## Problem description
Gather, from the listing beneath this task, every line holding the string "adds".

## Available data
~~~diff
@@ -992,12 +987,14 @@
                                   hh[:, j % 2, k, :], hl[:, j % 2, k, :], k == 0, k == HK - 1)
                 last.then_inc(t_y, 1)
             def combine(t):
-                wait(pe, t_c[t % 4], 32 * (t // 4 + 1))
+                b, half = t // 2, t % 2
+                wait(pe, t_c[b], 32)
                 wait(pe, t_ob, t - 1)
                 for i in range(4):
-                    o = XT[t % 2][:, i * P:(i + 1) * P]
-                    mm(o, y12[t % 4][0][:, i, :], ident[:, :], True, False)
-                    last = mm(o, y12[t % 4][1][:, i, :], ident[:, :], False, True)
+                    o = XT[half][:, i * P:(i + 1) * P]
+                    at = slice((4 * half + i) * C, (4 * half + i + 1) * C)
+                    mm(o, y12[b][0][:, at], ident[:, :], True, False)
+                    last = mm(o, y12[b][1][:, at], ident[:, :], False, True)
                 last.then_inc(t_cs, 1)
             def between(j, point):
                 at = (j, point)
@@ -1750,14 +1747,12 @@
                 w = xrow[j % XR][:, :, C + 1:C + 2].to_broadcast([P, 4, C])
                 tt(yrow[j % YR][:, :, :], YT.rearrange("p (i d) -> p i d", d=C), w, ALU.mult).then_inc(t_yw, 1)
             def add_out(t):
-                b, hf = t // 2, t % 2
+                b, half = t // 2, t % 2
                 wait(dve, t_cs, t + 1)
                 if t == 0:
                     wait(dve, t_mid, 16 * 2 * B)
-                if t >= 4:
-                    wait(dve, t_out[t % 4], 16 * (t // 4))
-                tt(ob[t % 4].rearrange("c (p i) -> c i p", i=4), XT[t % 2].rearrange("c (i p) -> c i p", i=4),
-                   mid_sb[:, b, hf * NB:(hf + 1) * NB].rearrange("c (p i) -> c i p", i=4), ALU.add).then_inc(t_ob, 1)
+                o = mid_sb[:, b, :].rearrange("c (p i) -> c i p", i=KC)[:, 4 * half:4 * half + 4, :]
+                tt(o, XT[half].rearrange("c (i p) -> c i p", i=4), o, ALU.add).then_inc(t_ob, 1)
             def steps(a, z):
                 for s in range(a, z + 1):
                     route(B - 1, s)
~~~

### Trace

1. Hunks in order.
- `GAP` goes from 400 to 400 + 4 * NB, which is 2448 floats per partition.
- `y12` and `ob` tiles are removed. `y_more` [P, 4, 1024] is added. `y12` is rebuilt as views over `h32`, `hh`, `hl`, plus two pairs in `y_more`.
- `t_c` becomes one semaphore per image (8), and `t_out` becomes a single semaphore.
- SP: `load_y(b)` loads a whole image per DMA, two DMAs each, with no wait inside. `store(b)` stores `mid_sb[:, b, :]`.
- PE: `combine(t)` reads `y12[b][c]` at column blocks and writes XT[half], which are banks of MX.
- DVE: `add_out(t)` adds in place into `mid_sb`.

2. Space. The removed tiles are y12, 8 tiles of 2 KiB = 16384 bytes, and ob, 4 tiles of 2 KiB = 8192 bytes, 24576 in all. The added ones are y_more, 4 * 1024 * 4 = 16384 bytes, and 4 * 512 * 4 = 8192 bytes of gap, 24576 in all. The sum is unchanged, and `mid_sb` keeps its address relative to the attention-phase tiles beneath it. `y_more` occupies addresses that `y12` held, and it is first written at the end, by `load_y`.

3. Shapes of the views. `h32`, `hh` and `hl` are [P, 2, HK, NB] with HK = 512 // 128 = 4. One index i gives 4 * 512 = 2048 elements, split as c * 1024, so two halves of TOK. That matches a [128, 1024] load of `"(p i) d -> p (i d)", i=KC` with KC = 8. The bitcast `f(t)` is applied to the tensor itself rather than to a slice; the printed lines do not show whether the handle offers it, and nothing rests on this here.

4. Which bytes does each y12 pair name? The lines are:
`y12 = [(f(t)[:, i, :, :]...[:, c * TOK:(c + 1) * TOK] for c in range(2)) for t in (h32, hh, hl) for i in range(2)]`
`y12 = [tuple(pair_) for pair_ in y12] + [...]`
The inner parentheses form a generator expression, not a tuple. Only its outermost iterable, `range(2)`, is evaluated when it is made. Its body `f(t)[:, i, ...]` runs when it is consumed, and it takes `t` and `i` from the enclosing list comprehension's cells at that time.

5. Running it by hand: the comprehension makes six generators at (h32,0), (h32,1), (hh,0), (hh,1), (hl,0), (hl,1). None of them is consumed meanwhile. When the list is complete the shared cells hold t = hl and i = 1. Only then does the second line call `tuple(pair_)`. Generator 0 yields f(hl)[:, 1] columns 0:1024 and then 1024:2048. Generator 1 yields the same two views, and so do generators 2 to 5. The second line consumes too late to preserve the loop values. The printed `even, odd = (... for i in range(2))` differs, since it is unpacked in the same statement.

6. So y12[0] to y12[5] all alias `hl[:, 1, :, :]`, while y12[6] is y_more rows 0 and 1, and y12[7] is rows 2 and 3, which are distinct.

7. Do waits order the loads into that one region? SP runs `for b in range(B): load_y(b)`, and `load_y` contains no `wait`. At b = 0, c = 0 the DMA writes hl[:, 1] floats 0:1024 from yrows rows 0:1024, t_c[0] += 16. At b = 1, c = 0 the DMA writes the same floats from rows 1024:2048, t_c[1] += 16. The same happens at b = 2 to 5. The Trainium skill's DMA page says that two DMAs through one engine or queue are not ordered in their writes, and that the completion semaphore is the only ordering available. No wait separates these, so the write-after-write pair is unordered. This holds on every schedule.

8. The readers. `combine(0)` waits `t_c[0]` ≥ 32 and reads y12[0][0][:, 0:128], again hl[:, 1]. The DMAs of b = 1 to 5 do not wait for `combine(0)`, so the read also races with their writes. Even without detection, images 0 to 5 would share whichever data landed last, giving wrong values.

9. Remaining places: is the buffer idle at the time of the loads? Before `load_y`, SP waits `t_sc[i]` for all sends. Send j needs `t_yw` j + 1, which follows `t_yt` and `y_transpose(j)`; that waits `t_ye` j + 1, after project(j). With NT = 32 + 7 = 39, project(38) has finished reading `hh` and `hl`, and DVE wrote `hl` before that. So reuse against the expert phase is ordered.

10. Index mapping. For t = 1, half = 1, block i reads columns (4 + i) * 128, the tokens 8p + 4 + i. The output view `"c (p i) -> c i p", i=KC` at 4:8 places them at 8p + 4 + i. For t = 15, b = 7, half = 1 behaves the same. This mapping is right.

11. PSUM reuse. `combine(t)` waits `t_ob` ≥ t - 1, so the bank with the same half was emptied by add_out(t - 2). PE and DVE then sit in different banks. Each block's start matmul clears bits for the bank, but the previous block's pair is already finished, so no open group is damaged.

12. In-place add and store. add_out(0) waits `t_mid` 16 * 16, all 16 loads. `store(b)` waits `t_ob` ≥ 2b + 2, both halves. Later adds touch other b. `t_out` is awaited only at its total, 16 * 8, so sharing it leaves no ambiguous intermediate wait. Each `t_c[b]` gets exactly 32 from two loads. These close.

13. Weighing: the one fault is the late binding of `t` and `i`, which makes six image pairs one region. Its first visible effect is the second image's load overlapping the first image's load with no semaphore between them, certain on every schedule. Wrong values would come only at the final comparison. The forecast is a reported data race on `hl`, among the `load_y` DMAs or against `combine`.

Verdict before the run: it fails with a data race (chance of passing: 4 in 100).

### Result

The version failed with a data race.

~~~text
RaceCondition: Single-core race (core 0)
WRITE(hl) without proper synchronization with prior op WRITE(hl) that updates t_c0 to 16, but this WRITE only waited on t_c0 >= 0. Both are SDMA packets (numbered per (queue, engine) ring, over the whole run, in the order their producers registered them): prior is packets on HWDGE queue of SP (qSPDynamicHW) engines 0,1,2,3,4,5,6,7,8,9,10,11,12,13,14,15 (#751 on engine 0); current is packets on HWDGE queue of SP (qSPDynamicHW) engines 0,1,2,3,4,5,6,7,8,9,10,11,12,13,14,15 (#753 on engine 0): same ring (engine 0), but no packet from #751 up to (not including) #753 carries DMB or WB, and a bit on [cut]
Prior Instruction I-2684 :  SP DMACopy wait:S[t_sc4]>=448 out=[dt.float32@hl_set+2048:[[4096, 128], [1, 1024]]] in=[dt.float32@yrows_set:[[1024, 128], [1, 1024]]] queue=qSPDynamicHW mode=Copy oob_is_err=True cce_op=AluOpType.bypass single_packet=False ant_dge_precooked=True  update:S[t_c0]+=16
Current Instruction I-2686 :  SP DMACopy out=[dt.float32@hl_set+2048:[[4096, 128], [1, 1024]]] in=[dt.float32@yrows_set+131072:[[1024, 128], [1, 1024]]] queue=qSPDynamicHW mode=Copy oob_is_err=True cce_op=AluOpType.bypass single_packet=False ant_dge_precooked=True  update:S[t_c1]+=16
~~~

## Answer to this problem
- DVE: `add_out(t)` adds in place into `mid_sb`.
12. In-place add and store. add_out(0) waits `t_mid` 16 * 16, all 16 loads. `store(b)` waits `t_ob` ≥ 2b + 2, both halves. Later adds touch other b. `t_out` is awaited only at its total, 16 * 8, so sharing it leaves no ambiguous intermediate wait. Each `t_c[b]` gets exactly 32 from two loads. These close.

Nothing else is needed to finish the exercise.